30年前に何があったのか。1994年3月、小選挙区比例代表並立制、政治資金規正法改正、政党交付金の導入などを柱とする「政治改革関連4法」が成立している。
そして、その激動の政界再編を伴う政治改革の推進力となったのは、経済界、労働界、言論界をつないで国民運動を展開した「民間政治臨調」(政治改革推進協議会)であったという。平成デモクラシーとも言われる「政治改革」は何をめざしたのか。労働組合はそこにどう関わったのか。民間政治臨調、21世紀臨調(新しい日本をつくる国民会議)の事務局長として合意形成に奔走した前田和敬日本生産性本部理事長の証言を交えて、その歴史をたどってみよう。

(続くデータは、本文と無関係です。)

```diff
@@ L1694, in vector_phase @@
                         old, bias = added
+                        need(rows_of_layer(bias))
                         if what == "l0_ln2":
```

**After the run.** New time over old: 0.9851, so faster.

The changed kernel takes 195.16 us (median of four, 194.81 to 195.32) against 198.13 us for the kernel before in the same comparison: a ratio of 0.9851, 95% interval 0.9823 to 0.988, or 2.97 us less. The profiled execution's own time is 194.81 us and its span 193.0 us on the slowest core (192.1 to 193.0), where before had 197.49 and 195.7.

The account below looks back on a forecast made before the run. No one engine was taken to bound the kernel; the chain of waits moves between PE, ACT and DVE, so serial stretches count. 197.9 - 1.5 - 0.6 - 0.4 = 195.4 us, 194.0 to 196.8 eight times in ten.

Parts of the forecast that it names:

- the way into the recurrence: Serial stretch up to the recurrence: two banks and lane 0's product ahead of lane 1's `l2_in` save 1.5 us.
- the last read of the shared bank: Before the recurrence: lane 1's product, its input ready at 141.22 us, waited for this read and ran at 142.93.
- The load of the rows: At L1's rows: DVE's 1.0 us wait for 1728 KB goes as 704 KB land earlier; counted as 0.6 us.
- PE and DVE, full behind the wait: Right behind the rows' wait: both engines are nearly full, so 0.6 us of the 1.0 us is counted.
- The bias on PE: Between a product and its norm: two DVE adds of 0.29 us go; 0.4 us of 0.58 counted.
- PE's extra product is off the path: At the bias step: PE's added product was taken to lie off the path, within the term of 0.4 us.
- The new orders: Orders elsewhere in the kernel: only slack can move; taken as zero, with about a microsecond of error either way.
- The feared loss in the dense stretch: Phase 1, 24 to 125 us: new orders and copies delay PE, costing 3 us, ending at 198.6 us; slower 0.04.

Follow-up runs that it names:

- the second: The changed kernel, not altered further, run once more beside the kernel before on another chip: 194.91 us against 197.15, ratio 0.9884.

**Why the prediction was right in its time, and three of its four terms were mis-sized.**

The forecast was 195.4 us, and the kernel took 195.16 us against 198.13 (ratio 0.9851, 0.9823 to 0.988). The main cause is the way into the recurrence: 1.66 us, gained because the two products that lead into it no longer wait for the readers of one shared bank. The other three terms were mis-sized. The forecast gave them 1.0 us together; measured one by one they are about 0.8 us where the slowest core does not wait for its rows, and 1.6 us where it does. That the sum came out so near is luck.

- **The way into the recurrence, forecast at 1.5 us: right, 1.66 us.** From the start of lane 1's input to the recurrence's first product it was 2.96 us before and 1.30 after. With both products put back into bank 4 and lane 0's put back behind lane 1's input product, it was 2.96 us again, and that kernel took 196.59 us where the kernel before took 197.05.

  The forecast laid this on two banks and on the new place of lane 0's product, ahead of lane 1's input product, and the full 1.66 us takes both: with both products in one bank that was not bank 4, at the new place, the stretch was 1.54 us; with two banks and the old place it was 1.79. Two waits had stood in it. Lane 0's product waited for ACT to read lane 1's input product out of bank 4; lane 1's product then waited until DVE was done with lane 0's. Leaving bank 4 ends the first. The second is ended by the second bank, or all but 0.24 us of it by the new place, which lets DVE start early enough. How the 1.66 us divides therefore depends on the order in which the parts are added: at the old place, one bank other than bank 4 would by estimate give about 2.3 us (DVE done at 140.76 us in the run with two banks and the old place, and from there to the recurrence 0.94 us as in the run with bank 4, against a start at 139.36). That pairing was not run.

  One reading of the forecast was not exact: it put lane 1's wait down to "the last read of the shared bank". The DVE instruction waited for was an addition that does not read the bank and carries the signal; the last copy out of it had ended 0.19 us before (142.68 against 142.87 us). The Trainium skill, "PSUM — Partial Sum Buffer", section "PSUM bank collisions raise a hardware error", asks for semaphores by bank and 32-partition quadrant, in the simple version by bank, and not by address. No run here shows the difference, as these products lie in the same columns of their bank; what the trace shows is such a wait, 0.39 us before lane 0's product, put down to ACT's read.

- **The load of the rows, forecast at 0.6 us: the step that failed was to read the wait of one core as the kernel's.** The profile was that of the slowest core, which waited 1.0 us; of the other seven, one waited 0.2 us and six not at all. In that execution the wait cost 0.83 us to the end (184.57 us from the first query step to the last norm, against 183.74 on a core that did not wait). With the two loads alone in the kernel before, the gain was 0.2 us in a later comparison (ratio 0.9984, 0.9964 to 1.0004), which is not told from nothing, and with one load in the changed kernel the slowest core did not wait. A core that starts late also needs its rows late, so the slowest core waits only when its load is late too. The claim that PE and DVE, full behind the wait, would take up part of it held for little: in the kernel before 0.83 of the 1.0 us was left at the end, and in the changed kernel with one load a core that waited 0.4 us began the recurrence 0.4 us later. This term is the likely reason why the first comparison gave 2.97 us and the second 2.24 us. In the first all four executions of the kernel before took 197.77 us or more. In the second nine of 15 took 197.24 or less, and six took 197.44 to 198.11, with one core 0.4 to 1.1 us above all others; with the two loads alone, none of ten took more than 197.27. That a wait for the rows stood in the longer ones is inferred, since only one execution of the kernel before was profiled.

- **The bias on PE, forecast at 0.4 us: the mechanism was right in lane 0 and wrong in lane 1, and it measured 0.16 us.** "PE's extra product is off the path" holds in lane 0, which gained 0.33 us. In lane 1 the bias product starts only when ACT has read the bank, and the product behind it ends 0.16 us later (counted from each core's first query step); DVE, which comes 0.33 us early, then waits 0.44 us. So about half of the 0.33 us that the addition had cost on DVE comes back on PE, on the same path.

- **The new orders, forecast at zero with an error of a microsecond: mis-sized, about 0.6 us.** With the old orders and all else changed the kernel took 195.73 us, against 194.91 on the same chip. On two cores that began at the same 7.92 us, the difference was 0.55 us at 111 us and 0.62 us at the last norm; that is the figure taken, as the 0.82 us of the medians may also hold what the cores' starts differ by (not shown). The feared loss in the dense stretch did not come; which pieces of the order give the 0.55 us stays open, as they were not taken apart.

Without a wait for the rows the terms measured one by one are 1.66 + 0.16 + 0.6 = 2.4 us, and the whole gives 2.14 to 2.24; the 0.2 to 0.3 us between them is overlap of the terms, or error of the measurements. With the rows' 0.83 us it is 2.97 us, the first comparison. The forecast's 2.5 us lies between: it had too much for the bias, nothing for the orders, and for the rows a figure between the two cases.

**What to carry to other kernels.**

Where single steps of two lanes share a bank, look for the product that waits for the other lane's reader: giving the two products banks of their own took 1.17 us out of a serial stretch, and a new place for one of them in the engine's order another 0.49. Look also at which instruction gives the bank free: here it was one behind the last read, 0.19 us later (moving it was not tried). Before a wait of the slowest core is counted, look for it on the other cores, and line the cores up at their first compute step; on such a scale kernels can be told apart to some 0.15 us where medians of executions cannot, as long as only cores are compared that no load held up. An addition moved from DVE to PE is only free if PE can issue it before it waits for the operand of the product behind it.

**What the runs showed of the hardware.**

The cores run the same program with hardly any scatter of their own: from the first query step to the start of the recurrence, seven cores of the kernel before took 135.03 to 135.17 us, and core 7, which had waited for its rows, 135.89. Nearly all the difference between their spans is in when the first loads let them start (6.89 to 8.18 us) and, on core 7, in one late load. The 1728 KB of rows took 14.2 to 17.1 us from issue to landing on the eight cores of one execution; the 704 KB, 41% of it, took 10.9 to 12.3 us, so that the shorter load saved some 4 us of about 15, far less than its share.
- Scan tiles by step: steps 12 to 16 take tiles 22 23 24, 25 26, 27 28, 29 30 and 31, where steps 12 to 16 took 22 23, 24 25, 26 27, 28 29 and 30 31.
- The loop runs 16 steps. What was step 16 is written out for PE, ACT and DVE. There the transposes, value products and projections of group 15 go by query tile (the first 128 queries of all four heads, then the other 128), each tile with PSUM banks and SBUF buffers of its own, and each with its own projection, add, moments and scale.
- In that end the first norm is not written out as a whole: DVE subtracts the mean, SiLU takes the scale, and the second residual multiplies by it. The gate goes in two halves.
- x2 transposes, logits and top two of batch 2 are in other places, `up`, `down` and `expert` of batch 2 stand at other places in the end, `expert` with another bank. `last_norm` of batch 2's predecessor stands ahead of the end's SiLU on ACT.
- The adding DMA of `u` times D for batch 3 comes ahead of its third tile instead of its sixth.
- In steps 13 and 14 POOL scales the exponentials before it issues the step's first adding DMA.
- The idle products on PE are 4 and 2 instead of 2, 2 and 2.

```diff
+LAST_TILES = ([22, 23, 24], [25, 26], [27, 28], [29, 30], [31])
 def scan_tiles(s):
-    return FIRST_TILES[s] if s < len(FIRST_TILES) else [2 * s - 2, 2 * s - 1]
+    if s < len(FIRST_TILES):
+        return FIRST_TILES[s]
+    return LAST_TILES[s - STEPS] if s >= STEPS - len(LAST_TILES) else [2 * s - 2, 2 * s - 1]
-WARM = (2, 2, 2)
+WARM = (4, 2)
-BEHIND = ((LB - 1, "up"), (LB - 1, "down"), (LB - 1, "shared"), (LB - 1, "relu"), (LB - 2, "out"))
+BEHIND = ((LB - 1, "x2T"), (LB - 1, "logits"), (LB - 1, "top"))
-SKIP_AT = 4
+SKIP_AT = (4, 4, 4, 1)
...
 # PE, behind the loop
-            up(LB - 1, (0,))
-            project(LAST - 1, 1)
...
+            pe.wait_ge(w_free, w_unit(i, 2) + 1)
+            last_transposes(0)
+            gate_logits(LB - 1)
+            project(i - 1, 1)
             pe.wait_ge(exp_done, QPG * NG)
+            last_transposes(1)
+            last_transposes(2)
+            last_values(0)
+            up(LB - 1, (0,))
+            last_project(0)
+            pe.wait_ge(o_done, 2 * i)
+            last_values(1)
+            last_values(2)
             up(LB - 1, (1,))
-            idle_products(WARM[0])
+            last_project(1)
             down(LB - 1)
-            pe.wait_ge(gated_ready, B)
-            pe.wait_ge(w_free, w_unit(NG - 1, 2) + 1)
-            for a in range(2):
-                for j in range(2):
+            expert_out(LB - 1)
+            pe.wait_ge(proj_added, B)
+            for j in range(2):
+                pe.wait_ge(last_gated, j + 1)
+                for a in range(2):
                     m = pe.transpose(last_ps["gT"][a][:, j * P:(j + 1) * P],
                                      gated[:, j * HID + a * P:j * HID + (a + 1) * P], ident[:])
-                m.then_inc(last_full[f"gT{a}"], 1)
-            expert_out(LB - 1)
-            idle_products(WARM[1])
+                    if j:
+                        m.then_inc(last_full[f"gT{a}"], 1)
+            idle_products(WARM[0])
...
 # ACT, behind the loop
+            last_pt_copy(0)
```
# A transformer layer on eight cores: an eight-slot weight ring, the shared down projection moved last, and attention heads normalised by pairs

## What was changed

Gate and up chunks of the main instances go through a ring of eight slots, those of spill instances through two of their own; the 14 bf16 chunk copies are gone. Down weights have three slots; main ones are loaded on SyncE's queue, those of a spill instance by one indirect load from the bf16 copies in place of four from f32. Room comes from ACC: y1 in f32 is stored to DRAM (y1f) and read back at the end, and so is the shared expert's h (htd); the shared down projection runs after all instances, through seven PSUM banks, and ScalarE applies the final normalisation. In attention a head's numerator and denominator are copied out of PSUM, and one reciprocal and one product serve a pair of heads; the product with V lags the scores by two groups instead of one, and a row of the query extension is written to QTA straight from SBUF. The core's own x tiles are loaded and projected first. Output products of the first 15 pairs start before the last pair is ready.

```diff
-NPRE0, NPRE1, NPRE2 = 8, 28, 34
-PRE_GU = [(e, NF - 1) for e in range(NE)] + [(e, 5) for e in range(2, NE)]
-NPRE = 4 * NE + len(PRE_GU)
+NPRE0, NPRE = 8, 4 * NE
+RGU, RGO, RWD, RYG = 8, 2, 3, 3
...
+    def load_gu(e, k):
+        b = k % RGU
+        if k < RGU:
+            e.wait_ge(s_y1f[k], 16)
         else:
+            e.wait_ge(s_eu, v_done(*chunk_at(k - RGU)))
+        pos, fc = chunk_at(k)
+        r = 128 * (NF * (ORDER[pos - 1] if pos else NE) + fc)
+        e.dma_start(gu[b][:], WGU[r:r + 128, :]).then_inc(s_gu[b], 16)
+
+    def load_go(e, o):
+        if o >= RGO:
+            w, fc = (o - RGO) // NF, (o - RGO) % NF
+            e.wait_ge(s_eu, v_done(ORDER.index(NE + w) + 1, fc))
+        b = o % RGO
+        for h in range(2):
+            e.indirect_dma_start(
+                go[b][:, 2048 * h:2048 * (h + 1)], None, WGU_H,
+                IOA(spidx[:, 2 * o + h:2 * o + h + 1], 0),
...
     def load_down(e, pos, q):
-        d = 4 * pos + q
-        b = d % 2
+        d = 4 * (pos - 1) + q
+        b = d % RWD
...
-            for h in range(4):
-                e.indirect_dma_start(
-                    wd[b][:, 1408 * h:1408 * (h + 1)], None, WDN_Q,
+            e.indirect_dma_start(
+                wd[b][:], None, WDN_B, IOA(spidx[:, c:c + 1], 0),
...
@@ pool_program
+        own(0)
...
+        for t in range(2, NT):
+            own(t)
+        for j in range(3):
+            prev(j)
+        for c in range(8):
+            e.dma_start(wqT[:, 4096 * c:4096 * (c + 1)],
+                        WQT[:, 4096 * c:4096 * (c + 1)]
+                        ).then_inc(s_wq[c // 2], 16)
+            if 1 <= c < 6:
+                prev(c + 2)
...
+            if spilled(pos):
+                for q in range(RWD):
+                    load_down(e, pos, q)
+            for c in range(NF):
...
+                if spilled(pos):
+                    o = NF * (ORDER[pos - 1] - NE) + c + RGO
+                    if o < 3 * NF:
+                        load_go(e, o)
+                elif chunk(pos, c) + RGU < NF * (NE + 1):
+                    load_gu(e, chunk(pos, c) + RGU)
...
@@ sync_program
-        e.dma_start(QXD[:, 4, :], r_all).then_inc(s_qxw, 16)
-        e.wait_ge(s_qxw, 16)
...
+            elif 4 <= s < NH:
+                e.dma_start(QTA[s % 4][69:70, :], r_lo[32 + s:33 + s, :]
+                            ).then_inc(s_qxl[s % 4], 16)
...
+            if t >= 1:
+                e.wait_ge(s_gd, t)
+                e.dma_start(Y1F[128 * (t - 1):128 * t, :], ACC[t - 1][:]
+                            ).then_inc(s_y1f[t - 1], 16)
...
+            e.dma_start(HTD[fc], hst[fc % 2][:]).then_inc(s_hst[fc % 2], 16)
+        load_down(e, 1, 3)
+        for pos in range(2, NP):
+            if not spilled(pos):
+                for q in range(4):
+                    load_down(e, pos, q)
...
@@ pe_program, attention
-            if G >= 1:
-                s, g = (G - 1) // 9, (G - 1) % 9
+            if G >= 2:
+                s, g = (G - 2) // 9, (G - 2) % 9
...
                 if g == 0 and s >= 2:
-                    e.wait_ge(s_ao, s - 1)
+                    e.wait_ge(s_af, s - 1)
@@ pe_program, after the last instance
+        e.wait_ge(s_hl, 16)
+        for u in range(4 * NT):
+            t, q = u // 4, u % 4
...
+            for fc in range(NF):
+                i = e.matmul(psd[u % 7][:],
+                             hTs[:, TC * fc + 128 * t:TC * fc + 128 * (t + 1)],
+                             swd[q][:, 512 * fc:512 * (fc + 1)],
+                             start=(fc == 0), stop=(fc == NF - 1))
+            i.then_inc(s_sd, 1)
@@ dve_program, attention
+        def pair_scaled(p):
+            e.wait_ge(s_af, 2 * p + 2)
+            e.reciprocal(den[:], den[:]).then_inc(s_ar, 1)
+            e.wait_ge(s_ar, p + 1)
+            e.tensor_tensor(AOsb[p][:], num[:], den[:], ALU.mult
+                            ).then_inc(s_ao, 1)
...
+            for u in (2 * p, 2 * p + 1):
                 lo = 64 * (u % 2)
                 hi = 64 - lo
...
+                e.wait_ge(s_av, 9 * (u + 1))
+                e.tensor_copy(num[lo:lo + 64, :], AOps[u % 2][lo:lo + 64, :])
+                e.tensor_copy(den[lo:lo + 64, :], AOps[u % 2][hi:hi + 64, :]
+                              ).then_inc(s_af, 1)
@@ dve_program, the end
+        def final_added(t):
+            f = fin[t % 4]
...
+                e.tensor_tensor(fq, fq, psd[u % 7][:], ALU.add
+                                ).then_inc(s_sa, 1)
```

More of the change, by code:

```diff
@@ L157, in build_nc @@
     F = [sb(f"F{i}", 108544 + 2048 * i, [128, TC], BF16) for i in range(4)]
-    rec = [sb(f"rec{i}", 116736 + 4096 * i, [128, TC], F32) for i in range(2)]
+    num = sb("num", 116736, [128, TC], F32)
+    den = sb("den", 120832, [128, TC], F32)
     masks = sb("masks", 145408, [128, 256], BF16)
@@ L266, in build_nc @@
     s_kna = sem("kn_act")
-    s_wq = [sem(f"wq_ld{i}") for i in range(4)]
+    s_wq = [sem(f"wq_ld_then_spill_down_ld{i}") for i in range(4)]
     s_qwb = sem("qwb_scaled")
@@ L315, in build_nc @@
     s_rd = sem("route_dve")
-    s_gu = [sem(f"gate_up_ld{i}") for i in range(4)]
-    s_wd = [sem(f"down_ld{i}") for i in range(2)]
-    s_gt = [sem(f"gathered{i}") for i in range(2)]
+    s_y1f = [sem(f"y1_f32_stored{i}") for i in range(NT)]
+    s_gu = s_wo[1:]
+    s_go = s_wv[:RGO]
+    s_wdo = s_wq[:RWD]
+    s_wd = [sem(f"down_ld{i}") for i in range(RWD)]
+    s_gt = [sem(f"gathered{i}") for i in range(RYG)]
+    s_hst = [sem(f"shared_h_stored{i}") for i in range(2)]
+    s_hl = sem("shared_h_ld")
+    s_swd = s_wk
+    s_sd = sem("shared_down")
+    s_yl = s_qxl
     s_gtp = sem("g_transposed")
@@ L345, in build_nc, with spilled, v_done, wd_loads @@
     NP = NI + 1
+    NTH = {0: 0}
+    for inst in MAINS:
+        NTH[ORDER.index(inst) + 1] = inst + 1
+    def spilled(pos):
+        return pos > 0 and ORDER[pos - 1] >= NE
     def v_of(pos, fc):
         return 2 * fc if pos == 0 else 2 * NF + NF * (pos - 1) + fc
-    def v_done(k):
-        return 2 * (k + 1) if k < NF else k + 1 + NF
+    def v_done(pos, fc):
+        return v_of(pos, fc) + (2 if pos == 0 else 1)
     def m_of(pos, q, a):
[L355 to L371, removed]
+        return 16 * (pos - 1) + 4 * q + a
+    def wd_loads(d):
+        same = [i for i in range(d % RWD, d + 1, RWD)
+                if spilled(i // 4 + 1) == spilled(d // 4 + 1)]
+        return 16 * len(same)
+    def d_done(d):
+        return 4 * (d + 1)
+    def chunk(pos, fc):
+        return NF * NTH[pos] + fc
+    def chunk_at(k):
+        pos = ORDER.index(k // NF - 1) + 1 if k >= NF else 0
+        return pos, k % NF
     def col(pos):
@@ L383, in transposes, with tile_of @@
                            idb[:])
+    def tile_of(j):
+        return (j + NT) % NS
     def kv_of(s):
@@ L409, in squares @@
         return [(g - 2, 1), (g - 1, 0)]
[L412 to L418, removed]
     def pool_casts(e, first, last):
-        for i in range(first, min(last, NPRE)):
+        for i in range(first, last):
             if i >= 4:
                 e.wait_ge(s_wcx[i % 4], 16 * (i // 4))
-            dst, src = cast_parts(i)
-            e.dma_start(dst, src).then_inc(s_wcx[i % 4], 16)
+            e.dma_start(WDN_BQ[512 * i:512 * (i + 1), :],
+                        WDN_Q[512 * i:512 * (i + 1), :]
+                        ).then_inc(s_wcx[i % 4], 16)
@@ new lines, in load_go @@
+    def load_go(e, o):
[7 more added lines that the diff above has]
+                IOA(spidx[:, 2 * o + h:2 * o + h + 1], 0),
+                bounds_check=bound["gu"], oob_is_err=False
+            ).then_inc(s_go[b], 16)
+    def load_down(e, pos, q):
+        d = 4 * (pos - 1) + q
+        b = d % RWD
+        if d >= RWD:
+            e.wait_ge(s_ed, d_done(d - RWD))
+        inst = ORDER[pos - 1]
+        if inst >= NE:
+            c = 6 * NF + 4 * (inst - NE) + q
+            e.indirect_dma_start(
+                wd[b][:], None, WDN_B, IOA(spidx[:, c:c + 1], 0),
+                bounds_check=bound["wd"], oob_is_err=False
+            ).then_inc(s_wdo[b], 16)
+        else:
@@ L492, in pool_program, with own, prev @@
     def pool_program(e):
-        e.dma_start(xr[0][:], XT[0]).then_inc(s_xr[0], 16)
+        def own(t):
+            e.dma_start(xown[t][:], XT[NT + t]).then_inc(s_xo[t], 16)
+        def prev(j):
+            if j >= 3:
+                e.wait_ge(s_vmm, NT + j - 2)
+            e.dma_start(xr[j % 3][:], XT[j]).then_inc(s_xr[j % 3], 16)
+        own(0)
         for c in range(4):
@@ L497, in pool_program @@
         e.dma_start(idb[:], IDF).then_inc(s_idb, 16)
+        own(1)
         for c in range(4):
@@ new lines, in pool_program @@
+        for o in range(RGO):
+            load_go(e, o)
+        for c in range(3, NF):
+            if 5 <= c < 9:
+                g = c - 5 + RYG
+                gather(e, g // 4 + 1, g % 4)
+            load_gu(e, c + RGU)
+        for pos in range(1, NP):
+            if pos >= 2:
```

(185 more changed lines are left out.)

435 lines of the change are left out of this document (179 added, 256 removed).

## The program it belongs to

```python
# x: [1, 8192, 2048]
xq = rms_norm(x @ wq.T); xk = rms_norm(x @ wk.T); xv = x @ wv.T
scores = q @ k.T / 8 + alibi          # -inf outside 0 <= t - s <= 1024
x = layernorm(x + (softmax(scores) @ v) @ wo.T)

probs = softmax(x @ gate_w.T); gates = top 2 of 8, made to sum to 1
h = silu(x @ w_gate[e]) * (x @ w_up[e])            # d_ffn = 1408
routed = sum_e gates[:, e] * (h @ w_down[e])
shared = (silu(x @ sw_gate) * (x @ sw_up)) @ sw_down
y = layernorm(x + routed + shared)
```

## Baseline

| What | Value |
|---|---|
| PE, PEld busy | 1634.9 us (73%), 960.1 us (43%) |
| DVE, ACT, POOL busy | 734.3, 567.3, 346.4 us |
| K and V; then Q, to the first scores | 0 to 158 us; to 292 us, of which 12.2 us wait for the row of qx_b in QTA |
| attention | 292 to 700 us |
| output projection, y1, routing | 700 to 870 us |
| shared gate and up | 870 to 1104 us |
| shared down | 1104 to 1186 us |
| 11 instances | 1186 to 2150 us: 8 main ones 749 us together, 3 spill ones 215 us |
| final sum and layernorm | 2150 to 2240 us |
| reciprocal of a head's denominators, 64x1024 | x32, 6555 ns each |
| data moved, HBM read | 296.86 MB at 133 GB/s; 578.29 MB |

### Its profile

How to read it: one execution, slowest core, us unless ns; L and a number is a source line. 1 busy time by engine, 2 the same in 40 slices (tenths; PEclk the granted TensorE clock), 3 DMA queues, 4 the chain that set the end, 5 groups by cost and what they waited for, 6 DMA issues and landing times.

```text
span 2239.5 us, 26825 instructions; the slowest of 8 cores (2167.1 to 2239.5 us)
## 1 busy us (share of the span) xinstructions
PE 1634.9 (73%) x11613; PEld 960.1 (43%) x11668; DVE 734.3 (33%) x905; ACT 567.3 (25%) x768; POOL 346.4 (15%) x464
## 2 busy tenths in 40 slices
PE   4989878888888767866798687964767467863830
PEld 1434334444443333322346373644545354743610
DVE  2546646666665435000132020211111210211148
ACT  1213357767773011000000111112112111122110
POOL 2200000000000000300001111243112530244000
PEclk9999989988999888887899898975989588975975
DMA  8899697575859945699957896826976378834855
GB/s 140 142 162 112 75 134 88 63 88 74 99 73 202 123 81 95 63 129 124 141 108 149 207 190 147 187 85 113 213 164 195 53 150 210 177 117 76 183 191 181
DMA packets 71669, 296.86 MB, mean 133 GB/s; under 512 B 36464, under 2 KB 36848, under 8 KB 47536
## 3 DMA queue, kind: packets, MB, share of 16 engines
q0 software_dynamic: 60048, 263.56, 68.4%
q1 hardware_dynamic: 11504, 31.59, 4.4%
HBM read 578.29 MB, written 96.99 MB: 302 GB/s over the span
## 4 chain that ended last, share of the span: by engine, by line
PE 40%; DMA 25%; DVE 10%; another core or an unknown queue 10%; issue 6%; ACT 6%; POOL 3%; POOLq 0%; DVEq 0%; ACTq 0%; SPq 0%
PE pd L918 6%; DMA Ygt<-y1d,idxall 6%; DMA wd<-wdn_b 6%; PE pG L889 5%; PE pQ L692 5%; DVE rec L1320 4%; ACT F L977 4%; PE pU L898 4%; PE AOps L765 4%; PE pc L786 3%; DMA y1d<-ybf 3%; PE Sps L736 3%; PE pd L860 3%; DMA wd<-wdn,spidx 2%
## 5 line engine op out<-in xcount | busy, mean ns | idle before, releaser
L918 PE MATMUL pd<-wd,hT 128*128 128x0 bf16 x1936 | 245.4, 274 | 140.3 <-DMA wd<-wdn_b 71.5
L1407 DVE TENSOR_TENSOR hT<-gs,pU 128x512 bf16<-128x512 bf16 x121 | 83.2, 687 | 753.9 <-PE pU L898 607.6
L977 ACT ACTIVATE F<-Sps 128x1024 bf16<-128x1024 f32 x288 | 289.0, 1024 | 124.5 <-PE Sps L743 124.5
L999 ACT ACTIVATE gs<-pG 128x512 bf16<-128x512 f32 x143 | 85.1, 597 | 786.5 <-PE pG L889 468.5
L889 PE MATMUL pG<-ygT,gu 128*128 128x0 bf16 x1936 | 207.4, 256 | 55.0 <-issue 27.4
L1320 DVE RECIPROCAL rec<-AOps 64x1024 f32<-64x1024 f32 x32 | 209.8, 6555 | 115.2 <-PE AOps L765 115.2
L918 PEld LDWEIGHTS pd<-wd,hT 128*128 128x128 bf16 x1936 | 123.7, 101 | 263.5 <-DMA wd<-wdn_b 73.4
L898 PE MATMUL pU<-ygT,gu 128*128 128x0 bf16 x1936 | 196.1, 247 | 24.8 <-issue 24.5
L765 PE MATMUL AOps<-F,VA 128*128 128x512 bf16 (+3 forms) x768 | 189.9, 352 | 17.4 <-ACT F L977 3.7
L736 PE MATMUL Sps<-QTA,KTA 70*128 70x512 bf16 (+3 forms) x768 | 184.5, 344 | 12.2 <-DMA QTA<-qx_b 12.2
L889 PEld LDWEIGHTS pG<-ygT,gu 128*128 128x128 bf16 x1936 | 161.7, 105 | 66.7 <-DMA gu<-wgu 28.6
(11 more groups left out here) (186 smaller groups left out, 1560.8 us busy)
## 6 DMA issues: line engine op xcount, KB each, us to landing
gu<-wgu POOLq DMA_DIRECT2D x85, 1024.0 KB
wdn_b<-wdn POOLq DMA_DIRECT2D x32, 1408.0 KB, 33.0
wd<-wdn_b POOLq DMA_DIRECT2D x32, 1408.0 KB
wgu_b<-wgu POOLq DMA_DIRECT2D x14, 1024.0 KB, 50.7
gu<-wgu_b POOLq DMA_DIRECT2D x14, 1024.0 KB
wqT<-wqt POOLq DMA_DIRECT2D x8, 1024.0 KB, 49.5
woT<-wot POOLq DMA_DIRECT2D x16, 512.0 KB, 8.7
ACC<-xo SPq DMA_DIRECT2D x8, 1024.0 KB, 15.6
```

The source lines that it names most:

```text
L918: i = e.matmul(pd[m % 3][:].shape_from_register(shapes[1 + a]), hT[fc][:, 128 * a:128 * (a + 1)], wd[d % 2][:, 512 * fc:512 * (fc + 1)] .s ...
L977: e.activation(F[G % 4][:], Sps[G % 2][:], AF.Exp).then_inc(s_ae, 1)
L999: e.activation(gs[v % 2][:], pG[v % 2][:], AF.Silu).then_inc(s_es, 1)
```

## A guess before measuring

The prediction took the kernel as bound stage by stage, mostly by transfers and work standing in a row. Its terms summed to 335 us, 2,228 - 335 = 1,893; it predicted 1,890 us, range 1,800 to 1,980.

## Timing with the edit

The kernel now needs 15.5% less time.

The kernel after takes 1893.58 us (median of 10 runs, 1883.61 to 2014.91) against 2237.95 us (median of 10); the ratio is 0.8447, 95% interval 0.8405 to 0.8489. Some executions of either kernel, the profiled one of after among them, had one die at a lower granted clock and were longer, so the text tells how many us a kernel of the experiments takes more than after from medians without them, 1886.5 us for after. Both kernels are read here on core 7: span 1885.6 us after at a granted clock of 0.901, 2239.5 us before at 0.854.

前田 和敬(まえだ かずたか) 日本生産性本部理事長
1982年日本生産性本部入職(社会経済国民会議に出向)。政治改革推進協議会(民間政治臨調)、新しい日本をつくる国民会議(21世紀臨調)で事務局長を務める。
2012年日本アカデメイア事務局長、2021年日本アカデメイア運営幹事。
日本生産性本部執行役員、理事、常務理事を経て2017年6月から現職。2022年「令和国民会議(令和臨調)」を立ち上げる。

公益財団法人 日本生産性本部
1955年、日本の生産性運動の中核組織として設立された民間団体。経済界、労働界、学識者の三者構成により、「生産性運動三原則」(①雇用の維持・拡大、②労使の協力と協議、③成果の公正な分配)を柱に生産性運動を推進し、生産性向上に資する調査・研究・政策提言や研修・セミナーによる人材育成、コンサルティングなどを通じて、生活の質の向上や社会経済システムの課題解決にあたっている。芳野友子連合会長をはじめ労働組合のリーダーも多数理事や評議員として参画している。

政治が変わらないと日本は変わらない
危機感の共有から生まれた「民間政治臨調」

1992年4月20日、各テレビ局の報道番組は「民間政治臨調の発足」をトップニュースで伝えた。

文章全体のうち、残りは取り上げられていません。